Jørgen Randers, a Norwegian academic in 1972  predicted a sharp rise to an unsustainable world population of 15 billion people by 2030. Darrell Bricker,and John Ibbitson in their book Empty Planet: The Shock of Global Population Decline’ now believe  that because fertility rates suggest that: ‘The world population will never reach nine billion people… . It will peak at eight billion in 2040, and then decline.’

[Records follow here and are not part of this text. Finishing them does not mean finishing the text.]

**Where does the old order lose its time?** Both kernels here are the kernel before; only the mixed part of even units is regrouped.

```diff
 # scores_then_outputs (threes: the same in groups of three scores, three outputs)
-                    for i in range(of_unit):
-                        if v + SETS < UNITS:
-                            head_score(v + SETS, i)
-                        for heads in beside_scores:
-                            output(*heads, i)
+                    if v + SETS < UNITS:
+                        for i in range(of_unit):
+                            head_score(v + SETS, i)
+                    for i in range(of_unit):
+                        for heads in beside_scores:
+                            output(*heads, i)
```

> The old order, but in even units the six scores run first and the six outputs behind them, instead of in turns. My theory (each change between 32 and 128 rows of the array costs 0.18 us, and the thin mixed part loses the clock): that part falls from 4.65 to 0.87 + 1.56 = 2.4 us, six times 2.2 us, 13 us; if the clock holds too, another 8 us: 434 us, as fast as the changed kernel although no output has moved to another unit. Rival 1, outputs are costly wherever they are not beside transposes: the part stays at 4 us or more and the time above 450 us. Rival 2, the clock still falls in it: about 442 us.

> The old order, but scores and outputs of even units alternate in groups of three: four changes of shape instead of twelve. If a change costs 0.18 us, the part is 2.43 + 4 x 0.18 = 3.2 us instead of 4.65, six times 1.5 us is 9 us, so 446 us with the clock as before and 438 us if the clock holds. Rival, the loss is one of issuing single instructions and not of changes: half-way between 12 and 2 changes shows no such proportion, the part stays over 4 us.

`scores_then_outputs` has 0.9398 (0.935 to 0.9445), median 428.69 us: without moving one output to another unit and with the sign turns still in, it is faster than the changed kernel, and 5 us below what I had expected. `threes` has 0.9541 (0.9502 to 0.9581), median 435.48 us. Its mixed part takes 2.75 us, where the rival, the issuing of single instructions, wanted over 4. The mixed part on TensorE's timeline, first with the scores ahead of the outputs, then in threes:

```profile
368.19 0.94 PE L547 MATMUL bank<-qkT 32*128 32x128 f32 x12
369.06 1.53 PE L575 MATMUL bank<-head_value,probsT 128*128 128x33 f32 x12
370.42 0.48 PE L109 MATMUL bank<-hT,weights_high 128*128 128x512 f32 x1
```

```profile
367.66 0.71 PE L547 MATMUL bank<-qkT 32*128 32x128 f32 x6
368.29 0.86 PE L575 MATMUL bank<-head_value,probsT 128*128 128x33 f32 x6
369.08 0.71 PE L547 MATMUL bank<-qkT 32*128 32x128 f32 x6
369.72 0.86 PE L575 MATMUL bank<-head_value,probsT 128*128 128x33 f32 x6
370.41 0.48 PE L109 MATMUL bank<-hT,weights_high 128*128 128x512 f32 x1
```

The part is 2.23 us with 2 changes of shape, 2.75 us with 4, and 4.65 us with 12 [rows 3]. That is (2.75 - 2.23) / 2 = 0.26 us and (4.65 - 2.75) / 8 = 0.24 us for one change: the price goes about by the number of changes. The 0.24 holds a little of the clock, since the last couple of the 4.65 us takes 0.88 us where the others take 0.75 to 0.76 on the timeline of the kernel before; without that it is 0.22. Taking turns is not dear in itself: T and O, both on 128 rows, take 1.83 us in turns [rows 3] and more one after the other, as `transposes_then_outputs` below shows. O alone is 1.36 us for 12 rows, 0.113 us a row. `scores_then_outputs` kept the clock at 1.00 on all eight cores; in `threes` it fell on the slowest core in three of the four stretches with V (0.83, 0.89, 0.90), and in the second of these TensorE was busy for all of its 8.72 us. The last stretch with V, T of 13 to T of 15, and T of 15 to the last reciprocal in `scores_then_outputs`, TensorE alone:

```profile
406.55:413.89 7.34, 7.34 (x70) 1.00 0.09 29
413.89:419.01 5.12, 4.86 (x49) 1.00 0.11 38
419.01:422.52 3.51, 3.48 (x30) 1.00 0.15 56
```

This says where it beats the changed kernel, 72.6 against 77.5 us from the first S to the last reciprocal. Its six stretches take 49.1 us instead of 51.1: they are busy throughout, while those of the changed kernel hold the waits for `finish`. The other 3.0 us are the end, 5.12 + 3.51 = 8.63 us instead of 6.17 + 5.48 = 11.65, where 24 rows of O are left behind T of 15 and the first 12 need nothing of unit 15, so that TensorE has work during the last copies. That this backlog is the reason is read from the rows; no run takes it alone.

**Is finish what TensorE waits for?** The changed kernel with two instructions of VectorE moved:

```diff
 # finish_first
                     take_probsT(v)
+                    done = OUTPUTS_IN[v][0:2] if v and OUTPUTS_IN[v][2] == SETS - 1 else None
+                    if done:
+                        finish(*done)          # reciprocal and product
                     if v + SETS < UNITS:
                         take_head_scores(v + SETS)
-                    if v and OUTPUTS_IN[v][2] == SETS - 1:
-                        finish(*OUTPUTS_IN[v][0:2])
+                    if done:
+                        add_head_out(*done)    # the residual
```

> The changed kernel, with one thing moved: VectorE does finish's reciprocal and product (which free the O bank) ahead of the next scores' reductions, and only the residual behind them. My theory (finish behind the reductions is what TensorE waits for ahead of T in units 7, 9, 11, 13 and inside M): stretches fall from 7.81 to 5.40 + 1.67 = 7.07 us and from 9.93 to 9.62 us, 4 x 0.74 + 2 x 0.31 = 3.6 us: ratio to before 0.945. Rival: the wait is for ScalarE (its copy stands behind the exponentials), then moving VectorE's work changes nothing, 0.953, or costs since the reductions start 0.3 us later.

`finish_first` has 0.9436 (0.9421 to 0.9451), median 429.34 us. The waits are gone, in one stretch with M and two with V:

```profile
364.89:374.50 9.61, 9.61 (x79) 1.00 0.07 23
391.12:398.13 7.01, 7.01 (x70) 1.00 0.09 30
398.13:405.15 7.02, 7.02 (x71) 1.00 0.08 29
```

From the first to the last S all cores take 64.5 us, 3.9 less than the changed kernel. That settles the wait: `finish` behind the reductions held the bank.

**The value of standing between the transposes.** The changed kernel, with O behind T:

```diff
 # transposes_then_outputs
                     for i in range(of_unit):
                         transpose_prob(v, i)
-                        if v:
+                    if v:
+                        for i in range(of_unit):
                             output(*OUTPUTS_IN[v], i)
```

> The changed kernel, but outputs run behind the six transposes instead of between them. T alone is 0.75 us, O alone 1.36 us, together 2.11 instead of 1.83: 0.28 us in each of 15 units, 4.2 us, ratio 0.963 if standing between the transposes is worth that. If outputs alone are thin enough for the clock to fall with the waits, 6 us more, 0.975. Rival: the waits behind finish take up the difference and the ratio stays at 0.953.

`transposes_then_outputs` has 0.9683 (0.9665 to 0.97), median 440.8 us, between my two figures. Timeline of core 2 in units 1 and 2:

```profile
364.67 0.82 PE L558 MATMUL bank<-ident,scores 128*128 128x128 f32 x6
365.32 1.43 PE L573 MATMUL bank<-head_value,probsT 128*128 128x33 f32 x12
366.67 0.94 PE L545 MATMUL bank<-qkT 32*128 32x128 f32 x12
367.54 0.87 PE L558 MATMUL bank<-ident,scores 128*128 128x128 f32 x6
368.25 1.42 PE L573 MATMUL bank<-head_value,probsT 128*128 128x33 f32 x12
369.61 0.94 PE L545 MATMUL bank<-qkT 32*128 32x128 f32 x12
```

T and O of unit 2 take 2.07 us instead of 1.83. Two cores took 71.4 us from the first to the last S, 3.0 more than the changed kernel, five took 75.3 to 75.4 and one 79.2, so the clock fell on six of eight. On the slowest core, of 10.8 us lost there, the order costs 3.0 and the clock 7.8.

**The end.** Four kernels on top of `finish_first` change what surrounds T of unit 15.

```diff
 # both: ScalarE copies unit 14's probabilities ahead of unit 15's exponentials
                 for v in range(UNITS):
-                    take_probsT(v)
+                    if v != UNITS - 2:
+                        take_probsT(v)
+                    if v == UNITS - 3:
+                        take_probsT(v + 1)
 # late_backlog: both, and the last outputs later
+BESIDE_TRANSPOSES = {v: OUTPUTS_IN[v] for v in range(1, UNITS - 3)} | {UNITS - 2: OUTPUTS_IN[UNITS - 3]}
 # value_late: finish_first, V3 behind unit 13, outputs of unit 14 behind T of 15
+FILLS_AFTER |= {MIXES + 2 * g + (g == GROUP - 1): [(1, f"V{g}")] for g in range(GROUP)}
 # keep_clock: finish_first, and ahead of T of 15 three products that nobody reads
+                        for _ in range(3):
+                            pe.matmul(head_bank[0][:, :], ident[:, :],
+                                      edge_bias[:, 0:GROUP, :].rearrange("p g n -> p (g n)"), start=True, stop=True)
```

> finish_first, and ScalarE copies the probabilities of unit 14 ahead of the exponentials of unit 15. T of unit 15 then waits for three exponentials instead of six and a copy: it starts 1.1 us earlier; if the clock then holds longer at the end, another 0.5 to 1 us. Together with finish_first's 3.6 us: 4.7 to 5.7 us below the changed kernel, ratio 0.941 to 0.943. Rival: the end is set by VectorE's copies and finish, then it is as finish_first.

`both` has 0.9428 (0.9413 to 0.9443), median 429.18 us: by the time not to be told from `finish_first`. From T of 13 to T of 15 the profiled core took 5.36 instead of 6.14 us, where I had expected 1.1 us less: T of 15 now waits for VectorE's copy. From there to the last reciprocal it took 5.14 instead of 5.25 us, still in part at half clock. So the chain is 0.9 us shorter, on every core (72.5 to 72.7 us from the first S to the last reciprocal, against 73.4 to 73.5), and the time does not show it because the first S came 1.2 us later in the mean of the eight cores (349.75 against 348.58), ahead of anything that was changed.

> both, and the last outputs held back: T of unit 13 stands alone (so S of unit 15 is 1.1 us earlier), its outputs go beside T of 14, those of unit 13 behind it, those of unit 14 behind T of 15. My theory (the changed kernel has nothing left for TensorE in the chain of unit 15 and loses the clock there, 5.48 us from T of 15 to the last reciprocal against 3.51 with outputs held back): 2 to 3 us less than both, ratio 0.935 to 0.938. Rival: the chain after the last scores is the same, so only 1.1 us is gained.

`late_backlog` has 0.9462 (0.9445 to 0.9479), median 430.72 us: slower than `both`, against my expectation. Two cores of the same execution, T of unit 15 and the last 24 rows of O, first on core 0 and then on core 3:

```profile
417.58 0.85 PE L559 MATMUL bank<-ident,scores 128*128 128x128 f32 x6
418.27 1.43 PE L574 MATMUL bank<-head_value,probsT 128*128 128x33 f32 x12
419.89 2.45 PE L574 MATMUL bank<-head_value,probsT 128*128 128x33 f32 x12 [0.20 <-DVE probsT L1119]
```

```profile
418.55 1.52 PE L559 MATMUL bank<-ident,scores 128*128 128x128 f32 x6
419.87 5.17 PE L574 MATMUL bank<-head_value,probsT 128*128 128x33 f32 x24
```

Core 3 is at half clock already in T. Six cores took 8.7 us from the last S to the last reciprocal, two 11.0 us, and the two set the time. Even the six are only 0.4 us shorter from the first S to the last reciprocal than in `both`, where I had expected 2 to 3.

Wolfgang Lutz, a well-respected demographer, along with his colleagues at the International Institute for Applied Systems Analysis in Vienna, also expect that the global human population will stabilize by 2050 and then begin to fall. In 2018 Lutz and his colleagues stated that they forecast the world population peak to occur shortly after 2070. Their projection would mean between two billion and three billion fewer humans by 2100 than the UN currently estimates.

 A recent Deutsche Bank report by Sanjeev Sanyal that suggests the peak in human numbers on Earth will be reached at just 8.7 billion in 2055, and decline to 8 billion by 2100.

Danny Dorling in 2013 wrote a book titled Population 10 Billion’ proposes that most likely at the time was that we would see a maximum of 9.3 billion around the year 2060, dipping perhaps to 7.4 billion by 2100.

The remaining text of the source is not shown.